PSALM 8. The psalmist first contemplates the glory of God manifested in the wonders of the heavens. This brings to mind a reflection on the place of humanity in creation. Sadly, by taking the text literally, we have excessively exploited our role as God’s vice-regents with “dominion” over nature.

ROMANS 5:1-5. Two of the most important doctrines of our faith had their roots in this passage: justification and sanctification. Justification means putting our trust in the power and goodness of God whose grace gives us peace instead of the sinful conflict between God’s will and our will. This transforms our moral character. We are not only changed, but we also find hopeful assurance that God’s love reigns in this hostile world. Through God’s gift of the Holy Spirit, love becomes the sole motivation for all our behaviour, i.e. we are sanctified, made holy and worthy representatives of God in the world.

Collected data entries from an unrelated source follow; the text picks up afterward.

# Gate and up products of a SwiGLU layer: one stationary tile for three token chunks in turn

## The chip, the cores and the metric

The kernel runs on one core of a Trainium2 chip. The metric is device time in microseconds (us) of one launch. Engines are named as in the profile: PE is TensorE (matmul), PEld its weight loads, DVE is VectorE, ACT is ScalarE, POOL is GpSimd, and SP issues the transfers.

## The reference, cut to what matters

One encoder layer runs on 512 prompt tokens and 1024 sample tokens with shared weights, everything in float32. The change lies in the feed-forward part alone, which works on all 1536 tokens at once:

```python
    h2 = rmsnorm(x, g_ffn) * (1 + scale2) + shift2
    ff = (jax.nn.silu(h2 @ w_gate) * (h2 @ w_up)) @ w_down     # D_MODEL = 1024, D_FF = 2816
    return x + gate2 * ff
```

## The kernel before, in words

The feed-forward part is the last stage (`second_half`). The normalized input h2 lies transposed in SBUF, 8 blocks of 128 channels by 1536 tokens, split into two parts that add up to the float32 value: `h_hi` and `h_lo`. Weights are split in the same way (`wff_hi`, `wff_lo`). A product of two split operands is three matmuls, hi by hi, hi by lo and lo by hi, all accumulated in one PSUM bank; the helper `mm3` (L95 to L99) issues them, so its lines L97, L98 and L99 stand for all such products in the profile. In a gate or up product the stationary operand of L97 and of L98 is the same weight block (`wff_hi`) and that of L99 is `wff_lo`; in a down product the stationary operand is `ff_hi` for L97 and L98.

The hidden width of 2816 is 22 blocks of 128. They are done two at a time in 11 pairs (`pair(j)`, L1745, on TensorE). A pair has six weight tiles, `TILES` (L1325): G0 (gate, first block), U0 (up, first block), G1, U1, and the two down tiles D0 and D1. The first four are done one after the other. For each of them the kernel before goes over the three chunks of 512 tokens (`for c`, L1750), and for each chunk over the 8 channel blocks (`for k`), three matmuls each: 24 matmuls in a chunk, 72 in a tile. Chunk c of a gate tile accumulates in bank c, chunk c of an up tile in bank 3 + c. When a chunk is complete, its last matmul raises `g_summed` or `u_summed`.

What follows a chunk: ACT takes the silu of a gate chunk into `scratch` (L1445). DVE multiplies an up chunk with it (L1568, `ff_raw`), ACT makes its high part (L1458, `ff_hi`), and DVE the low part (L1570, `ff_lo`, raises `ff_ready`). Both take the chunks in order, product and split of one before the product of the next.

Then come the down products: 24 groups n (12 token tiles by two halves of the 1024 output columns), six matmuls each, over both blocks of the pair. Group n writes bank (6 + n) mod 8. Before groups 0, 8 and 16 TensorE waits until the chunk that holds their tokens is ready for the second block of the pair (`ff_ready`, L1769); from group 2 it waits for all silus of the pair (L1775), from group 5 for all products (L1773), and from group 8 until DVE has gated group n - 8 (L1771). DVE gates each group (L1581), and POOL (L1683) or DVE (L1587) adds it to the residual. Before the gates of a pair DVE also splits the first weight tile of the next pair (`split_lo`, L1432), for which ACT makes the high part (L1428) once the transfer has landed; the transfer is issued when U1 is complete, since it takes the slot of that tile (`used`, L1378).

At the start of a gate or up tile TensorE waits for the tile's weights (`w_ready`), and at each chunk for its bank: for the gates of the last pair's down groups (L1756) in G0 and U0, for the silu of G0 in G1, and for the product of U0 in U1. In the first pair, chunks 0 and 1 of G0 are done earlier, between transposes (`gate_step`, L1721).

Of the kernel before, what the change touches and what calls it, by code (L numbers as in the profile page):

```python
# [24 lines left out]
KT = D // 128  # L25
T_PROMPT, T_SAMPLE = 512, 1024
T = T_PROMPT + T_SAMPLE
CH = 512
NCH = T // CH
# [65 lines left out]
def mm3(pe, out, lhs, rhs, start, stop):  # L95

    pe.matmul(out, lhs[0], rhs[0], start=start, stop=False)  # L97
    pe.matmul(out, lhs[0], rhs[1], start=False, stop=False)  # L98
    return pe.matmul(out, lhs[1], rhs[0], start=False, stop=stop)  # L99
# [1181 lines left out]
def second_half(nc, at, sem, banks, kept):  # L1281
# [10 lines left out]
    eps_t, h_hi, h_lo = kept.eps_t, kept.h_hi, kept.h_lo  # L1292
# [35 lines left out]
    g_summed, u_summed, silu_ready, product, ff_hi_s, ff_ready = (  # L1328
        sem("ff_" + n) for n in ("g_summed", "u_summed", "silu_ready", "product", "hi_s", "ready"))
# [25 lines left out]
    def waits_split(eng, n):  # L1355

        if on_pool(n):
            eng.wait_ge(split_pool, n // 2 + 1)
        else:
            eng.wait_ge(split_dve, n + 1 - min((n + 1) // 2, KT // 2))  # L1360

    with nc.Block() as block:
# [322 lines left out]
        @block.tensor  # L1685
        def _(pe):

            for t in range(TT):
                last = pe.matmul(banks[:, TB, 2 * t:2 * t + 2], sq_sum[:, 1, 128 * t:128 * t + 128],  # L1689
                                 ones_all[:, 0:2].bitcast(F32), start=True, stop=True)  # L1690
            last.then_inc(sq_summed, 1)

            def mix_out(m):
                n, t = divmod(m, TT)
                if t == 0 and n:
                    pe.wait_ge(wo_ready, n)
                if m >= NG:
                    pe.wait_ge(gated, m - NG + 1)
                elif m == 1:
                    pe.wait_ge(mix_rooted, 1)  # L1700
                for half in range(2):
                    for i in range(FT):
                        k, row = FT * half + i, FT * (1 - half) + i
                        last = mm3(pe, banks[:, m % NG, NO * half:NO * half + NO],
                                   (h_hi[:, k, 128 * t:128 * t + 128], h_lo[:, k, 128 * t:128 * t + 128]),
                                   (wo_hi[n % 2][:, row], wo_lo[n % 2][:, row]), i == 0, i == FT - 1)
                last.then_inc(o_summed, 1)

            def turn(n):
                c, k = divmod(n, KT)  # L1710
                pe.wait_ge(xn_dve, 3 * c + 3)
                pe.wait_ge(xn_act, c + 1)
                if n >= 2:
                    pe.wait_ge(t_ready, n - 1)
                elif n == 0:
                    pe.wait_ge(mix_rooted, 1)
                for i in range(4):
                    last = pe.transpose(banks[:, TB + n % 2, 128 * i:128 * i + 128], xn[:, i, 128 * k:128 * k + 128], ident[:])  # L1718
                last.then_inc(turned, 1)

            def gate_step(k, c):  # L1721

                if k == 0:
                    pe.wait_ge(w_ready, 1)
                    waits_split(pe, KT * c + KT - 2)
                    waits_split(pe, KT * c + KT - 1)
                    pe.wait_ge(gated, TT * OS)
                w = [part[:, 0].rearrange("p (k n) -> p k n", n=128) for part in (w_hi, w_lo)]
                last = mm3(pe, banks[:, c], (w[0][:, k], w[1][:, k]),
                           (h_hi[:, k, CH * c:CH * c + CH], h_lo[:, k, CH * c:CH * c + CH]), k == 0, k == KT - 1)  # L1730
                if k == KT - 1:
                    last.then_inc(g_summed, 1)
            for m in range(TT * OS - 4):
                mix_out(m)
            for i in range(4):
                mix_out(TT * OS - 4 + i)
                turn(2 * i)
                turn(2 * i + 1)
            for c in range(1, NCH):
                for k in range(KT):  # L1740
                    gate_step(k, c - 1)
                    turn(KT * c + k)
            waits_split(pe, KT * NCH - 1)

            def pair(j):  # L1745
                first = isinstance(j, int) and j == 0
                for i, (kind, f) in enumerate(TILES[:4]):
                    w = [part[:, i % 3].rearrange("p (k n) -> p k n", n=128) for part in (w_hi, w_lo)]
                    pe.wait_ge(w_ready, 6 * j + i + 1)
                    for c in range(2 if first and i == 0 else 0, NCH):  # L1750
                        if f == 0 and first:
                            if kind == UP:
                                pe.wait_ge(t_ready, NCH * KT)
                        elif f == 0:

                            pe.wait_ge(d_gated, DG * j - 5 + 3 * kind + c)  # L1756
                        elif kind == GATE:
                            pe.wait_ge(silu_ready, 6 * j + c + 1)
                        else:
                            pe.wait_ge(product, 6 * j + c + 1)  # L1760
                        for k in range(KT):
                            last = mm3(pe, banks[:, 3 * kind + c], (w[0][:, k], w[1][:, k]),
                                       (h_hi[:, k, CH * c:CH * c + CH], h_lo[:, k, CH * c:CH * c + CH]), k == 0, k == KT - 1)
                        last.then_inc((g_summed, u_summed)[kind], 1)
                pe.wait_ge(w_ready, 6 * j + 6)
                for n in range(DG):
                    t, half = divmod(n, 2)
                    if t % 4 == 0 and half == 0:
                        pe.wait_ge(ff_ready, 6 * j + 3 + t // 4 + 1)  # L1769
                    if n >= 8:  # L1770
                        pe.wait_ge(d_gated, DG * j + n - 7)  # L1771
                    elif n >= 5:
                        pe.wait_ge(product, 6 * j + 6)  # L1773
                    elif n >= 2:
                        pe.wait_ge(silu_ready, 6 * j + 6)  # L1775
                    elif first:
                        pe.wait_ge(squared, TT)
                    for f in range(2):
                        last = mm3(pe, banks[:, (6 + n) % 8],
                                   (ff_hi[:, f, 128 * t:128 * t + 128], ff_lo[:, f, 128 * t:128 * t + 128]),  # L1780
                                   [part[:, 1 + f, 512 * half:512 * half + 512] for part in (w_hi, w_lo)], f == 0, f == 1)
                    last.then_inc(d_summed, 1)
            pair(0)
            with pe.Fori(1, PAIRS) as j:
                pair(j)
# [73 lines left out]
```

JOHN 16:12-15. In Jesus’ final discourse to his disciples, John defines for his own community the purpose of the gift of the Spirit at Pentecost. This is the closest any New Testament author comes to a statement of the doctrine of the Trinity. The role of the Spirit is to guide the church into all truth. The fundamental criterion of truth for the church is that it must always witness to Christ and seek to reveal God’s purpose. This requires much careful reflection before being expressed in life.

Second Sunday After Pentecost - Proper 5 Ordinary 10 - June 6, 2010

(NOTE: During the Season of Pentecost, some traditions follow a different set of readings from the Old Testament and Psalms. These alternate readings will be included in both the brief introductions and the more complete analyses.)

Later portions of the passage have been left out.